Problem: In the entries below, find the lines with the word "divided" and copy them.

Records shown:

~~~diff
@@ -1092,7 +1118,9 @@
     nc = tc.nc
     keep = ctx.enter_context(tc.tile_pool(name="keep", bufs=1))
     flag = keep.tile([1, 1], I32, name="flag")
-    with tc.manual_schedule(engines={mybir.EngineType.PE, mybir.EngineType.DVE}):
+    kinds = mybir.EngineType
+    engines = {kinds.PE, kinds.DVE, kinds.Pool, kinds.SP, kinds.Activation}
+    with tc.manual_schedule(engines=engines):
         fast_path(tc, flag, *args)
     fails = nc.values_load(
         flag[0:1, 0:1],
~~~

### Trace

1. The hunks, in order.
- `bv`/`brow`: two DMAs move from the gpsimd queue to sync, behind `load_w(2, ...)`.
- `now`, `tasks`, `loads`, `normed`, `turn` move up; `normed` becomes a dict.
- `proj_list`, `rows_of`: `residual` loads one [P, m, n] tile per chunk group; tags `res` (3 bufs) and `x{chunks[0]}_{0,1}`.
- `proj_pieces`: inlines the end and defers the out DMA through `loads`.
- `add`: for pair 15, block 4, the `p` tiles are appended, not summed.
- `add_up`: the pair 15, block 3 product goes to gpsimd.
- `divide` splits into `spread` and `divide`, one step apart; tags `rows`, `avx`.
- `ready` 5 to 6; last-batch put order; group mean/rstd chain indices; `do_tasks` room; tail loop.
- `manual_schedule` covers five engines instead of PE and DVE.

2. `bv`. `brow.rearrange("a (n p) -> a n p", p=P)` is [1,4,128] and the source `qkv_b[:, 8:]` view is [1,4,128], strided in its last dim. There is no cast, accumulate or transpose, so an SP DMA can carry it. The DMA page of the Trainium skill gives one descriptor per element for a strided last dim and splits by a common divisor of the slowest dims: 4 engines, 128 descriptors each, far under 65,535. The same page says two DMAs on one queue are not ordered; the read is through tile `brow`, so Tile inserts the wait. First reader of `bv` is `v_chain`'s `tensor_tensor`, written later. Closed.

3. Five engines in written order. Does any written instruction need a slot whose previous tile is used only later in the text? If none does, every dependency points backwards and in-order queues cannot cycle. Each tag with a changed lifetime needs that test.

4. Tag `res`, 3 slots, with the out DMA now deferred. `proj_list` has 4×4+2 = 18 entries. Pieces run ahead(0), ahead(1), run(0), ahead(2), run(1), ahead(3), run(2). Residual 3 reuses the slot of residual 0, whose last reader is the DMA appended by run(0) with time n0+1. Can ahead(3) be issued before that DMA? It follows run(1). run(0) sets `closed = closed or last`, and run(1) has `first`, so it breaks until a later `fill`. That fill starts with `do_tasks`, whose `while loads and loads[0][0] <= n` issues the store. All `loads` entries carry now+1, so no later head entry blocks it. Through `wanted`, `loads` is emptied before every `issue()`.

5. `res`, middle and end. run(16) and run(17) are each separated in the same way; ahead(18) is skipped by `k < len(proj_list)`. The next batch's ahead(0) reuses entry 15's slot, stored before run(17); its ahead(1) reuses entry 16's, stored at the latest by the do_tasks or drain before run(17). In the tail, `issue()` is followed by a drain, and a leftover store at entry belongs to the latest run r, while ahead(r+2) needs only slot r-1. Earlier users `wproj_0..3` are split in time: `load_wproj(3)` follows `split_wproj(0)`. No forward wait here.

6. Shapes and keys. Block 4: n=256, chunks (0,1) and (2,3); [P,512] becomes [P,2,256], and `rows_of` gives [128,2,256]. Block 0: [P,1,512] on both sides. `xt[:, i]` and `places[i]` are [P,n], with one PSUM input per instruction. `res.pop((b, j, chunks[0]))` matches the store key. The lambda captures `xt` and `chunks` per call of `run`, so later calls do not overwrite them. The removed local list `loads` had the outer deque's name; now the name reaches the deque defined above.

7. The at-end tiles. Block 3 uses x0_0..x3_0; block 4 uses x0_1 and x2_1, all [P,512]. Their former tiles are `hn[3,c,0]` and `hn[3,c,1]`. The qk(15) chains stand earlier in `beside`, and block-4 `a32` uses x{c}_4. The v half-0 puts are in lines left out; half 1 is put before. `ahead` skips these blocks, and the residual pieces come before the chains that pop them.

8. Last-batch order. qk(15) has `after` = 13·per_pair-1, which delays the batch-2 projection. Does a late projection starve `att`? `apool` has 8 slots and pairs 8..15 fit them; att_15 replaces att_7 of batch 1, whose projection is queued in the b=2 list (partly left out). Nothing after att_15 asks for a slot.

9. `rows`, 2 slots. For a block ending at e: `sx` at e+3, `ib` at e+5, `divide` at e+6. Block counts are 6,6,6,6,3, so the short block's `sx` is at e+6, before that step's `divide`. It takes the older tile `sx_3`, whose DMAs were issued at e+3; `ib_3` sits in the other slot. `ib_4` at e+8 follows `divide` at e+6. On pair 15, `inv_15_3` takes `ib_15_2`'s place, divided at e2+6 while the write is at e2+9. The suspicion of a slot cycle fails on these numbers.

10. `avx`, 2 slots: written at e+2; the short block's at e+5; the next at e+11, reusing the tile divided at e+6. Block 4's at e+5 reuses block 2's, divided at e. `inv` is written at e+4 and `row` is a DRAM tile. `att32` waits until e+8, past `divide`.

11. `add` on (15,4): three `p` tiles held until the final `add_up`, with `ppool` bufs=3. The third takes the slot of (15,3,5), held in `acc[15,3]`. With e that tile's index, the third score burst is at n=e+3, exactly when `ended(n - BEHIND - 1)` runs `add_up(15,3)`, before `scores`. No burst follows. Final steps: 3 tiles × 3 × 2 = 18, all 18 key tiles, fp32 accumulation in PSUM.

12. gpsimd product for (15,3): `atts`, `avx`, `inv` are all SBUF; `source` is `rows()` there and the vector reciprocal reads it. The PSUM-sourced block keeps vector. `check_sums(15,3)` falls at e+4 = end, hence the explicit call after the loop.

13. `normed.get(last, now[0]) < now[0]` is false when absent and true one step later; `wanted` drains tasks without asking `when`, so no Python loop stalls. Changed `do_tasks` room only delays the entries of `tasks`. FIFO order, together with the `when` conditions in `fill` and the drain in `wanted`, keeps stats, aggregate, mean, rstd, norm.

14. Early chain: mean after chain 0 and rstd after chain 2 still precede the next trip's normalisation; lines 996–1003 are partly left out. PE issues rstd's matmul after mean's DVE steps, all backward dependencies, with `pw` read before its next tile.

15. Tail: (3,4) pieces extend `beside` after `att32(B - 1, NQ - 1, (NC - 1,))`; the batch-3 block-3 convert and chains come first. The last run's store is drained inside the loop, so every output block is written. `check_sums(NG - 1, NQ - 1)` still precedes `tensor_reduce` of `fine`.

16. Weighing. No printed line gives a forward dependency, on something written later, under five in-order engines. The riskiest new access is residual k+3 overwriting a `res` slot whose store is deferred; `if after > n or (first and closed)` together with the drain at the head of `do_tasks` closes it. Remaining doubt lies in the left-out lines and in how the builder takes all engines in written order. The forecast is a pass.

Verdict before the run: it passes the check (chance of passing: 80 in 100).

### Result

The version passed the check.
...
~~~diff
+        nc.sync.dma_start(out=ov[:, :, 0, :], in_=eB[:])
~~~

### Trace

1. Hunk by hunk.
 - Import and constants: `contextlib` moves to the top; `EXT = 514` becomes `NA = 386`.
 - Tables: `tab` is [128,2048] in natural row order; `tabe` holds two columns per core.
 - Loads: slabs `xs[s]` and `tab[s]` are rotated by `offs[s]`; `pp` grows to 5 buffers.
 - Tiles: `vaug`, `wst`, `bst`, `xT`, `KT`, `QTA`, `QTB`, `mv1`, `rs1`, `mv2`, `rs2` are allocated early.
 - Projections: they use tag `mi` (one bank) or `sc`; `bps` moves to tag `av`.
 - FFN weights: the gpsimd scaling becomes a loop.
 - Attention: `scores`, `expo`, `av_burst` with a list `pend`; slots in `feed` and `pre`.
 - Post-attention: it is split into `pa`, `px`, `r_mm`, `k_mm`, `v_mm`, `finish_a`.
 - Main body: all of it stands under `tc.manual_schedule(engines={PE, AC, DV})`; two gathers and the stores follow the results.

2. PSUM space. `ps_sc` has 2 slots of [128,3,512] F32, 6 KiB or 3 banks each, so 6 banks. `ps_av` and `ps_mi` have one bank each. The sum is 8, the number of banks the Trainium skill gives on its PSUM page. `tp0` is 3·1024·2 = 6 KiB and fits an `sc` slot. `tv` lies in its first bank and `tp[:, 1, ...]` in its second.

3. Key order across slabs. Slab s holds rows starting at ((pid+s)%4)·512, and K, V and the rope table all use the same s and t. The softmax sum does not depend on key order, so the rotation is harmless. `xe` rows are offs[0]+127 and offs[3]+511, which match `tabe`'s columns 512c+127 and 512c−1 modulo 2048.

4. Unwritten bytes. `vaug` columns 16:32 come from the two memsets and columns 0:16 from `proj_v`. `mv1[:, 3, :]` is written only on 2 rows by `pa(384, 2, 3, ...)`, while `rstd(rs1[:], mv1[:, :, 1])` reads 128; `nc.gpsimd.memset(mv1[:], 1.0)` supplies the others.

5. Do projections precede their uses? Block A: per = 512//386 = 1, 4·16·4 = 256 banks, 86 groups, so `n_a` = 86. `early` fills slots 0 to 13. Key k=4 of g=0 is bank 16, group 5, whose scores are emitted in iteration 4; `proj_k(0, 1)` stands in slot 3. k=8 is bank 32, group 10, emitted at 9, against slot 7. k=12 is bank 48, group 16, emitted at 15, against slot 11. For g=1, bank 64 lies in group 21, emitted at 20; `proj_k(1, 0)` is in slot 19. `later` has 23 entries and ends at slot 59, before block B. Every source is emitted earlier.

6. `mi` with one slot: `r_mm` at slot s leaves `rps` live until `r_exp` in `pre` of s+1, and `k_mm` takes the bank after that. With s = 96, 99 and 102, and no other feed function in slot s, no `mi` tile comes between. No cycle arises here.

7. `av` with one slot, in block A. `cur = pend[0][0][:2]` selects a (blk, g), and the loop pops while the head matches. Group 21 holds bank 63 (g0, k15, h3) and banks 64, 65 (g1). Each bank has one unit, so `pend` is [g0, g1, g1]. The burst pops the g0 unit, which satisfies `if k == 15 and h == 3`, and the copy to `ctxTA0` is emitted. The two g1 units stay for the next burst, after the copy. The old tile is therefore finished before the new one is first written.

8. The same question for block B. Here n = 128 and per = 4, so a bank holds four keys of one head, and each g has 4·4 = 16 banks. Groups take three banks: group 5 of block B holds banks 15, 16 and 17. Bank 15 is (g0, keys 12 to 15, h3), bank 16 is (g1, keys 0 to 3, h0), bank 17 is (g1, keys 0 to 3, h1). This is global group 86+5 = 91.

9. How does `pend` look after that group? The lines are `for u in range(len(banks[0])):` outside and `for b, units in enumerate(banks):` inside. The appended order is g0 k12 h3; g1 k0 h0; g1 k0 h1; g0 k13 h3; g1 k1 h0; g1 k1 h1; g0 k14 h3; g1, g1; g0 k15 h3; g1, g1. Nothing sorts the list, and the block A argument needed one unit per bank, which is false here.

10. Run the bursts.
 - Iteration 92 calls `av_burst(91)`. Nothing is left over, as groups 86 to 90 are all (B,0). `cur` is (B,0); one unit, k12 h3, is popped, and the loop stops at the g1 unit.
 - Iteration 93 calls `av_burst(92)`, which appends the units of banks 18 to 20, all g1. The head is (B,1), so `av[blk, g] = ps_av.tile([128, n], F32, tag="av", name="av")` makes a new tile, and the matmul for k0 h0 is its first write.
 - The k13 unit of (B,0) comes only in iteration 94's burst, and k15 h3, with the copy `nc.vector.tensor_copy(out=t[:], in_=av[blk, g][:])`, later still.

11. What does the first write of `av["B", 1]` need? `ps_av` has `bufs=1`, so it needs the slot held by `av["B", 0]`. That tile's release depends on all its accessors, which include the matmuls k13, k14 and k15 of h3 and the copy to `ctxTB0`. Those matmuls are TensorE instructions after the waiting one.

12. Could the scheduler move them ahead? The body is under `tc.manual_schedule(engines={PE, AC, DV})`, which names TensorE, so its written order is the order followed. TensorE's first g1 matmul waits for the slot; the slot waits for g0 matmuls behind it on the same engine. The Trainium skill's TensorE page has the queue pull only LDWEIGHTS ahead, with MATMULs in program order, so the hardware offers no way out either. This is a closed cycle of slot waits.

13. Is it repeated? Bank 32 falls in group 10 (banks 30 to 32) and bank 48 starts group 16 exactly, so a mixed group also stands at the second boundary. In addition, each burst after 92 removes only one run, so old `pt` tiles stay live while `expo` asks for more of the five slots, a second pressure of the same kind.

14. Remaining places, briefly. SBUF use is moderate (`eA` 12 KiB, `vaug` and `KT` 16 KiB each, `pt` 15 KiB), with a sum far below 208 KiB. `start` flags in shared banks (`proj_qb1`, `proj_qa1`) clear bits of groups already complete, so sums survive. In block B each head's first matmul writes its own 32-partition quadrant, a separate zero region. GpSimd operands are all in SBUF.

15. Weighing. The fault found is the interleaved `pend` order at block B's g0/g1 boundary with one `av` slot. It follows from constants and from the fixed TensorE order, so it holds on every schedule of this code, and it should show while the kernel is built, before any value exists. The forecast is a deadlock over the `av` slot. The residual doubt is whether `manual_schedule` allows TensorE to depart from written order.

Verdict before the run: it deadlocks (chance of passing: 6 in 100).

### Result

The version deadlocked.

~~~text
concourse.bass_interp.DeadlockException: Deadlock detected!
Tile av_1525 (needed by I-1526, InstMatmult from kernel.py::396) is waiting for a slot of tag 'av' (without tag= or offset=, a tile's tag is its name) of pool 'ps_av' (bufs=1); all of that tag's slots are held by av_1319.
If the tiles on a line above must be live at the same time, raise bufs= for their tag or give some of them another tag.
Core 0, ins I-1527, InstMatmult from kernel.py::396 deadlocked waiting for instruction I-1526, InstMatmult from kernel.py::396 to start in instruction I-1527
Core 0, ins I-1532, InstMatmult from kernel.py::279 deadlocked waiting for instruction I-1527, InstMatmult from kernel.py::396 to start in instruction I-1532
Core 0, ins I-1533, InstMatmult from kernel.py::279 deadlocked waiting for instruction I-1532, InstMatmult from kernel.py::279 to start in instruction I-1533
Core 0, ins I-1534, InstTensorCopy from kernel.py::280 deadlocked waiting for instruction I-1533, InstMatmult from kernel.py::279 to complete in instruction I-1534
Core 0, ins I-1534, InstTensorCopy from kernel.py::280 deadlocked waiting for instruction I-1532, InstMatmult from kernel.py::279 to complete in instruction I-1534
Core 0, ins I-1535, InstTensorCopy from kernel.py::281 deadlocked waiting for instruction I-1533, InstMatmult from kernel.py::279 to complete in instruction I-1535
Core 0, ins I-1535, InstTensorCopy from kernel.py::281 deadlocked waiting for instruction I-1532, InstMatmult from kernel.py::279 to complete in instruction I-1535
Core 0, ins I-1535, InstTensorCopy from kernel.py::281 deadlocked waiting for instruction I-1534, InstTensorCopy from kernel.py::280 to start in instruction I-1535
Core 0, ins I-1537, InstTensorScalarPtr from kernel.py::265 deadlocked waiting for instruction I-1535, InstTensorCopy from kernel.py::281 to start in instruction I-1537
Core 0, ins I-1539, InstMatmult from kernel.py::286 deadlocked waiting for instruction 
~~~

Exercise output:
9. `rows`, 2 slots. For a block ending at e: `sx` at e+3, `ib` at e+5, `divide` at e+6. Block counts are 6,6,6,6,3, so the short block's `sx` is at e+6, before that step's `divide`. It takes the older tile `sx_3`, whose DMAs were issued at e+3; `ib_3` sits in the other slot. `ib_4` at e+8 follows `divide` at e+6. On pair 15, `inv_15_3` takes `ib_15_2`'s place, divided at e2+6 while the write is at e2+9. The suspicion of a slot cycle fails on these numbers.
10. `avx`, 2 slots: written at e+2; the short block's at e+5; the next at e+11, reusing the tile divided at e+6. Block 4's at e+5 reuses block 2's, divided at e. `inv` is written at e+4 and `row` is a DRAM tile. `att32` waits until e+8, past `divide`.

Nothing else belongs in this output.